A week away…

Excerpt
“In my line of work, how often do you think I tell
people my name, Tia?” he snapped, irritation coming through loud and clear.
It amused me, satisfied
something in me I hadn’t even known existed and I found myself giving him a
look of wide-eyed confusion and the sort of puzzled smile Bianca liked to give
people when she was about to teach them a lesson in what she called Smart-Ass
101. “I really couldn’t say because I’m not familiar with your line of work, Mr.…?”
He snarled, then abruptly
started to laugh. “You hid that sarcastic bitch very well. Call me Spectre.”
“Is that a first or last
name?”
“Neither.” He shot me a level
look. “And I expect you know it.”
Instead of answering, I
looked back out the window. I did it in time to see a sign, green and white,
marked with the upcoming cities. “Where are we going?”
“I’d rather not tell you
that,” he said softly.
A headache started to pulse
behind my eyes and I pinched the bridge of my nose.
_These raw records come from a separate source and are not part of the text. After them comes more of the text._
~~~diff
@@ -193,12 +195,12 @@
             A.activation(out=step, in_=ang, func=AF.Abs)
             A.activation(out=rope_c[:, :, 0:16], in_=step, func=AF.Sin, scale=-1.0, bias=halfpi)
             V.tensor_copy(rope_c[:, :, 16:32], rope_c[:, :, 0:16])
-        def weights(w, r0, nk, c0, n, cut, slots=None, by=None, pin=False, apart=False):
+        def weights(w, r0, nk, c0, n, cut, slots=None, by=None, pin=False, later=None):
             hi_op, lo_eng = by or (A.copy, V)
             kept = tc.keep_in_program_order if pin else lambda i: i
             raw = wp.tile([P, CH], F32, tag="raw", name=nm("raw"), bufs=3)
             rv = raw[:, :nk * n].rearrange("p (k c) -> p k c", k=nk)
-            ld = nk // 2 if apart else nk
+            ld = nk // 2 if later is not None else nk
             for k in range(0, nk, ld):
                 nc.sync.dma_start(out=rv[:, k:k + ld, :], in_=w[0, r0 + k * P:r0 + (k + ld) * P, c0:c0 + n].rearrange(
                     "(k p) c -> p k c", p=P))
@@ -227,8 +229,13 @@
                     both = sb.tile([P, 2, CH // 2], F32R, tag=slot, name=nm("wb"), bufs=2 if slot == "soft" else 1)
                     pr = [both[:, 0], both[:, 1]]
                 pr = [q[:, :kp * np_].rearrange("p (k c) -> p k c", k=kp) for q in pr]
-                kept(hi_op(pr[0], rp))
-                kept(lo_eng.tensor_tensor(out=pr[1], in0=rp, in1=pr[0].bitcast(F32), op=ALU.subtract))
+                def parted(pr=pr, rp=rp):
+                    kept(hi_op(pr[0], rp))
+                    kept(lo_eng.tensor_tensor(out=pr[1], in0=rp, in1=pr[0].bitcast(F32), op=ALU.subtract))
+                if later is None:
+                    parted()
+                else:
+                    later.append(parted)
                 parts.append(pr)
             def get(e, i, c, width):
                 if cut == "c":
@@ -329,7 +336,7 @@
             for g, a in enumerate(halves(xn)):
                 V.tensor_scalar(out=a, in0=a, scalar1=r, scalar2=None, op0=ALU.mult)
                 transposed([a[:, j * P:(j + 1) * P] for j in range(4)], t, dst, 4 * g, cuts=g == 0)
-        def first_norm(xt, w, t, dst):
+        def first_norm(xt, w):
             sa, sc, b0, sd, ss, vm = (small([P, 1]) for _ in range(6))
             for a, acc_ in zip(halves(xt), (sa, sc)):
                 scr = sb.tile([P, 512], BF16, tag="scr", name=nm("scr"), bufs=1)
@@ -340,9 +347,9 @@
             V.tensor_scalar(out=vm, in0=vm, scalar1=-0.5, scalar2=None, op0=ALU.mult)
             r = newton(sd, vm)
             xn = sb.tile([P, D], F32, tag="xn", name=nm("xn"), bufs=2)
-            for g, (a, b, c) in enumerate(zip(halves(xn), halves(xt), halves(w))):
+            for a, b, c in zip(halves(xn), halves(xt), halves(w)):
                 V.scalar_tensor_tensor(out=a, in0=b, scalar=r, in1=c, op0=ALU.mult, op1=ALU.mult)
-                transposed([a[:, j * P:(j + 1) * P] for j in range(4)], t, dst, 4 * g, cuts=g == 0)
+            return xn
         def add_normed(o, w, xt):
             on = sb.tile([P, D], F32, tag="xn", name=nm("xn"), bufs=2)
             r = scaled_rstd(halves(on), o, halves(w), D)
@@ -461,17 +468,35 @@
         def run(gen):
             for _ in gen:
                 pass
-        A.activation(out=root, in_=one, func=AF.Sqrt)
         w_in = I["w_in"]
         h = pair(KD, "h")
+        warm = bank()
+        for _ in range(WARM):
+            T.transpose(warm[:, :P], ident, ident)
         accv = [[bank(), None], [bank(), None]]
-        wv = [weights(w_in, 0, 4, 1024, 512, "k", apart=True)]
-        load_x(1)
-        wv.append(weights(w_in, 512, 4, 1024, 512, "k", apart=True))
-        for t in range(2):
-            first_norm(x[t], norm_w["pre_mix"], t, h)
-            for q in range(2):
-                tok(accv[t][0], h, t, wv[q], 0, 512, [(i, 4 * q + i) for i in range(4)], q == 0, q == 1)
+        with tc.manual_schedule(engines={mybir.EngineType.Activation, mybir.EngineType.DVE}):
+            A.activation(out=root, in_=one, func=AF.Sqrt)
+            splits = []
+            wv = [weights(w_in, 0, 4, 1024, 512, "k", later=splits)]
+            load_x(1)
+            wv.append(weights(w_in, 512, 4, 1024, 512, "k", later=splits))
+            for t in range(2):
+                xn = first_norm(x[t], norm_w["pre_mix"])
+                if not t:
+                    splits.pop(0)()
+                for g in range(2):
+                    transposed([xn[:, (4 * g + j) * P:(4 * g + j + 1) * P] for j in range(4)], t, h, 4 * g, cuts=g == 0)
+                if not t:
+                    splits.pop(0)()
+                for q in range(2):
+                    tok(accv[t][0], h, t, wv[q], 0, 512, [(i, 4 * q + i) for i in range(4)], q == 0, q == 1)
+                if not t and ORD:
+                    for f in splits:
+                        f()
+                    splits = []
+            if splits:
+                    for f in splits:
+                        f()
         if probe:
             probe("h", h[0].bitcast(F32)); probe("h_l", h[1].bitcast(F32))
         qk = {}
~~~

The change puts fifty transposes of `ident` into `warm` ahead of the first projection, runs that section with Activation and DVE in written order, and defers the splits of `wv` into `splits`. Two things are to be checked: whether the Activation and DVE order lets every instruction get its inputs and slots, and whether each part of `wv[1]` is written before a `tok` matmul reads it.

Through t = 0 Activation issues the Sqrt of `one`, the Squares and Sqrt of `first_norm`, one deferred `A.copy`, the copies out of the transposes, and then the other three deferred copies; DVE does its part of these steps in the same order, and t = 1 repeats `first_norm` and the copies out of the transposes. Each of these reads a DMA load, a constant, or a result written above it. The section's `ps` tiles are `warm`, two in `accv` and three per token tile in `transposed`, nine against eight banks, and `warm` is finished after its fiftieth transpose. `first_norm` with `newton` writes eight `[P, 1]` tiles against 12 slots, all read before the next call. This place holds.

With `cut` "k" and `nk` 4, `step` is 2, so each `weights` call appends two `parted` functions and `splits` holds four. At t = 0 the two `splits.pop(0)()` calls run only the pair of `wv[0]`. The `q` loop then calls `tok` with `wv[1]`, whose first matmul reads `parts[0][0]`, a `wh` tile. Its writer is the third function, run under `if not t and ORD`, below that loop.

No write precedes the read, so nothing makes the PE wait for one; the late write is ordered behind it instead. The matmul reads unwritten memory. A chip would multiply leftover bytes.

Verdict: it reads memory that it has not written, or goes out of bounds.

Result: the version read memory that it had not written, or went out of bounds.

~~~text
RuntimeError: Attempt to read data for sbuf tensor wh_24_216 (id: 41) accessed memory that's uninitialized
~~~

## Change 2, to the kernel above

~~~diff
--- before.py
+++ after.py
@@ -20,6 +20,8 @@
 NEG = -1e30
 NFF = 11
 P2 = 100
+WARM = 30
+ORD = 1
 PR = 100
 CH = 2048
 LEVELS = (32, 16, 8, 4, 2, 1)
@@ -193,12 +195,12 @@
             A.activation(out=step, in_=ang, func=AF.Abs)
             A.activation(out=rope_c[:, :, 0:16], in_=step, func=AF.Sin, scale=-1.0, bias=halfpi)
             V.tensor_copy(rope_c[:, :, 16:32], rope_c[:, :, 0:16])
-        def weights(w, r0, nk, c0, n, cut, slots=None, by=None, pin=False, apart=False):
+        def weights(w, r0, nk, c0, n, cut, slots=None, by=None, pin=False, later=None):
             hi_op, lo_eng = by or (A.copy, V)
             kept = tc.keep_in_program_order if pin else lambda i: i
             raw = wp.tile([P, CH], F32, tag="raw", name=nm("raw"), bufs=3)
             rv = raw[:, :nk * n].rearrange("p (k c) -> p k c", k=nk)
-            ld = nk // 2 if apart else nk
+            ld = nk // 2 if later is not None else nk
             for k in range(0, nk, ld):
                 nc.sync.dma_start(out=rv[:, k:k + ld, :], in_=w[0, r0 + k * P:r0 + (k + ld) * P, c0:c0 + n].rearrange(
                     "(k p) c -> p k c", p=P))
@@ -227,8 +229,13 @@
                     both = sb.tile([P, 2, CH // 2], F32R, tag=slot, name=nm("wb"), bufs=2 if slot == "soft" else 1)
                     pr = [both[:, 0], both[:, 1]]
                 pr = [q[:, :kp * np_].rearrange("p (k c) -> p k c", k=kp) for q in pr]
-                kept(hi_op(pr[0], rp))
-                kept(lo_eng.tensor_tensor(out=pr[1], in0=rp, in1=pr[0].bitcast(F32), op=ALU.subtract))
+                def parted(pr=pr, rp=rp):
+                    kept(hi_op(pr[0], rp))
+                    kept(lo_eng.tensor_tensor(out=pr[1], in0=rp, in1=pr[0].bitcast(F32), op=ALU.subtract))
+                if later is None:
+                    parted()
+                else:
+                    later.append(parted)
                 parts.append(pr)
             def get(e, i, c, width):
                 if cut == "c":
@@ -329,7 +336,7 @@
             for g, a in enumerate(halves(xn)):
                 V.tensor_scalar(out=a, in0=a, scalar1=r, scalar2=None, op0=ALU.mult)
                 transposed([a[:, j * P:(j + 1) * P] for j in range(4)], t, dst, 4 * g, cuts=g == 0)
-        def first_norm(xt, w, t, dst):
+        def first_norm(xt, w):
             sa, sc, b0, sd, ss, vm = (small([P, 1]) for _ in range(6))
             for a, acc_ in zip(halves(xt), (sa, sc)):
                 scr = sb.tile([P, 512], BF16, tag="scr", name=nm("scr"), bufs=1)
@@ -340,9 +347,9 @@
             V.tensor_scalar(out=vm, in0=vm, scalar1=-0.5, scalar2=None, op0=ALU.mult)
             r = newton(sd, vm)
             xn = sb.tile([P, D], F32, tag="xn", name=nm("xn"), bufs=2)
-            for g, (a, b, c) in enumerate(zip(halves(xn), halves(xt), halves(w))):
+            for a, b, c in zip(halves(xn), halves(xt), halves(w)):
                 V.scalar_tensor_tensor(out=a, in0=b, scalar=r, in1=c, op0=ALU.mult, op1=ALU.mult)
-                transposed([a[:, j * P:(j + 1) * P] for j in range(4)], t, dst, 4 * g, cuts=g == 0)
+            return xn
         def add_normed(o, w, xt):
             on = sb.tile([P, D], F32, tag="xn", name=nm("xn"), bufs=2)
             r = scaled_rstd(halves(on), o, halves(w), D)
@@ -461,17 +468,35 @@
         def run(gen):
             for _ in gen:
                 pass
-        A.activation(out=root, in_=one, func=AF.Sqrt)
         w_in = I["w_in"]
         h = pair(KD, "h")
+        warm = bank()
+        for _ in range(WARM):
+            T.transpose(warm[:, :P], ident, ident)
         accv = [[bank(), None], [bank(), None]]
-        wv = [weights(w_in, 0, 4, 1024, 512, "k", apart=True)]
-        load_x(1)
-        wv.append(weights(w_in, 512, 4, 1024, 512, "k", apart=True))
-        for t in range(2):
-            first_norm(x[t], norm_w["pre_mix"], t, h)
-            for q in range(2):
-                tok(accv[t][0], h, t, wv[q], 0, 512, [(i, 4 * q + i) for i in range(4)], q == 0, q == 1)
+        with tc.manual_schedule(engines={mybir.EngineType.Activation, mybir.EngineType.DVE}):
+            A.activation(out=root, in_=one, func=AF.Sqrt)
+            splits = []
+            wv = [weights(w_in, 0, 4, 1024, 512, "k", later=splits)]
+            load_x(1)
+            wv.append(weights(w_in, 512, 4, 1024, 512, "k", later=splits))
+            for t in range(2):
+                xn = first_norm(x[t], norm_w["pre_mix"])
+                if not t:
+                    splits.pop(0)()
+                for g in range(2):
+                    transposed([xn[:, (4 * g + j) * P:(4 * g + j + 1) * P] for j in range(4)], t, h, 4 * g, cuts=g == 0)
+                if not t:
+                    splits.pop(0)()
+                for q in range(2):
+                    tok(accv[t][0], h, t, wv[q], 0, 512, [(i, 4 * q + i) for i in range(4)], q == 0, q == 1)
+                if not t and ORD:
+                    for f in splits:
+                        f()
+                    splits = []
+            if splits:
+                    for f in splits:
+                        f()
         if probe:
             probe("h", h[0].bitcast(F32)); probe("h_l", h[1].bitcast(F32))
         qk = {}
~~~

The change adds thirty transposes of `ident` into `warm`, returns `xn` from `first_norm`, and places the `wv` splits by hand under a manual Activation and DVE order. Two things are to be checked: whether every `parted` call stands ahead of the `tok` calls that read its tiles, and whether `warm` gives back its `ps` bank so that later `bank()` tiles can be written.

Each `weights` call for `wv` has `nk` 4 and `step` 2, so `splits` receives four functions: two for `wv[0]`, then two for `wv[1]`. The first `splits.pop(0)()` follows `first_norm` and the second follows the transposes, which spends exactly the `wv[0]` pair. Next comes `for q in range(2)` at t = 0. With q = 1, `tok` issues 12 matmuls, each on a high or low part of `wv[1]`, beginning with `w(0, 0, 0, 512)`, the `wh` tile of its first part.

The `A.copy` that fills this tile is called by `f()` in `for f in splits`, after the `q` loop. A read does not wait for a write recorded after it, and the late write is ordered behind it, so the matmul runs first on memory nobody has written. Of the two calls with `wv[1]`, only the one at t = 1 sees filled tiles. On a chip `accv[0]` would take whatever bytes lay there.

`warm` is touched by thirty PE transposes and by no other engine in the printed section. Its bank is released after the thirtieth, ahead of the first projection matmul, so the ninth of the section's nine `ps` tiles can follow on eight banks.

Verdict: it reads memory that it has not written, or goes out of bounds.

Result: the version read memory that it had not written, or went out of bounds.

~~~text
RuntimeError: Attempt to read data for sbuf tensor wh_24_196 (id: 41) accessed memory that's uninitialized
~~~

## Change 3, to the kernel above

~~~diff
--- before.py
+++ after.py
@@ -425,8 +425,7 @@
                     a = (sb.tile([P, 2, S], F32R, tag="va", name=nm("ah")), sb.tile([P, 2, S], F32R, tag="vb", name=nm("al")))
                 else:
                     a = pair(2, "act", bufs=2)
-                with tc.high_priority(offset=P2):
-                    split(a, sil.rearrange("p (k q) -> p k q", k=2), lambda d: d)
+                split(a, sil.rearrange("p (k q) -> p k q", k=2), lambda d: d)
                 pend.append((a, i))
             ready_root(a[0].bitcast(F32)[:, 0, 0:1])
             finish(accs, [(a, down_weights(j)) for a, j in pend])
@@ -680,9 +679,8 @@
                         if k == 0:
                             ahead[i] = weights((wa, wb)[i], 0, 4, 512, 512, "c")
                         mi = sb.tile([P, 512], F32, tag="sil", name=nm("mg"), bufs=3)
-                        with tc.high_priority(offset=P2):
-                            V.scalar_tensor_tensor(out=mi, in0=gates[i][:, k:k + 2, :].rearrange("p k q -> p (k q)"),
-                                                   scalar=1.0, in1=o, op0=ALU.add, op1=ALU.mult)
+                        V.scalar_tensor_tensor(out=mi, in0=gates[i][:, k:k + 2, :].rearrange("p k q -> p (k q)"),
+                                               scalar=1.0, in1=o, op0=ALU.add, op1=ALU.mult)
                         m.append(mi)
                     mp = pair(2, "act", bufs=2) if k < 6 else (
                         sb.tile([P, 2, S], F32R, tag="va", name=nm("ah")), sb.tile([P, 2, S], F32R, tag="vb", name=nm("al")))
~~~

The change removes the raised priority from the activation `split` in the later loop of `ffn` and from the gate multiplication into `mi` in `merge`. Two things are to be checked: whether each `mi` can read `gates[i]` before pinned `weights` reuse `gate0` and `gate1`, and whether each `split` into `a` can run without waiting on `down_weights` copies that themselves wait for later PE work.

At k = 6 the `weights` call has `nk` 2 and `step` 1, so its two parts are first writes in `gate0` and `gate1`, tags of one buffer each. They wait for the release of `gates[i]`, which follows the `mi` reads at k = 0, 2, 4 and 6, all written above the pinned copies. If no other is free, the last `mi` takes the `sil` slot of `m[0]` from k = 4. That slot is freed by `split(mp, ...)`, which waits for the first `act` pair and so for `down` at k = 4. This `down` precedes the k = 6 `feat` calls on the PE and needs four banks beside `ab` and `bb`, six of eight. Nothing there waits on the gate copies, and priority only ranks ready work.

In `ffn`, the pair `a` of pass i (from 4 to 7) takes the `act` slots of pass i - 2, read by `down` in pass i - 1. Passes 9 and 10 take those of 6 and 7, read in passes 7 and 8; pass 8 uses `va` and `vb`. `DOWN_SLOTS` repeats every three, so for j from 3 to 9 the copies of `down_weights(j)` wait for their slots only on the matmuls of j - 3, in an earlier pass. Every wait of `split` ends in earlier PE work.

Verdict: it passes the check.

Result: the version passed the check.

“When are you going to let me
call my brother?”
“I have a secure sat phone at
our target destination. I’ll call him from there and you can speak to him
briefly.” He shot me a narrow look before returning his attention back to the
road. “You’re not allowed to give him any information about where we are. I’ll
end the call the second you try.”
“Perhaps you should try
couching that in some other terms, Casper,” I said sharply. “I don’t respond to
not allowed very well.”
He was quiet for a long, long
moment, so long that I shifted in my seat to give him a wary look. He had a
puzzled frown on his face and after a few seconds, he asked, “Why did you call
me Casper?”
“Spectre…ghost.” I waved at
him.
“I’m not following.”
I blinked. “Are you serious?”
“Why wouldn’t I be? What does
Spectre, or ghost, have to do with the name Casper?”
“Were you dropped onto this
planet by aliens?” I asked. “Or have you never seen cartoons before?”
My first comment had teased
the start of a smile from him, but by the time I finished talking, the smile
had faded. And unless I was mistaken, there was a faint but unmistakable
tension now, in the strong line of his lean shoulders, in the forearms, left
bare by the rolled-up sleeves of a plain denim workshirt.
“My childhood didn’t allow
much time to indulge in cartoons, I’m afraid,” he said.
There were entire untold
stories there, delivered in those simple words, in his bland, emotionless
voice.
But for some reason, they
left a strange ache in my chest. No, I told myself. He can’t make
things in your chest ache, damn it.
“That’s kind of sad. Explains
a lot, though.”
I directed my attention back
to the front window and stared at the filthy back doors of a semitruck.
Somebody had scrawled a giant smiley face through the dirt. Casually, I looked
at the license plate and committed it to memory, then noted the time on the
clock. It wasn’t much of a reference point but if I could get enough licenses
stored in my memory, and a rough idea of the time, I’d have something to give
my brother. I didn’t know how I’d pass the information on, but I’d worry about
that later. Right now, I needed to focus on creating a moving path of
breadcrumbs across the middle of America.
“What does it explain?”
His voice distracted me.
Irritated, I looked away from the green Hyundai I’d picked out even as I’d
tried to more carefully form a plan. Still in its abstract, the idea fell apart
and I scowled at him. “What?”
“The cartoons I’ve never
watched. What does it explain?”
This time there was
something in his voice, an odd, almost wistful sort of curiosity and damn if
that didn’t make that ache in my chest expand. Irritated even more, I crossed
my arms over my chest and glared at the filthy semi with enough intensity that
my will alone should have melted through the steel.
“That’s easy. It explains why
you have more in common with a droid than a person. What kind of kid doesn’t
have time to indulge in cartoons? Was your daddy too busy trying to
build you into the ultimate assassin or something?”
Spectre’s mouth tightened.
“No, Tia. His intentions were to make me into the ultimate monster. That’s even
worse than an assassin.”
The ache in my chest was gone
now, replaced by an awful cold.
I wished I hadn’t flung that last bit out at him. But it was too late to take it back.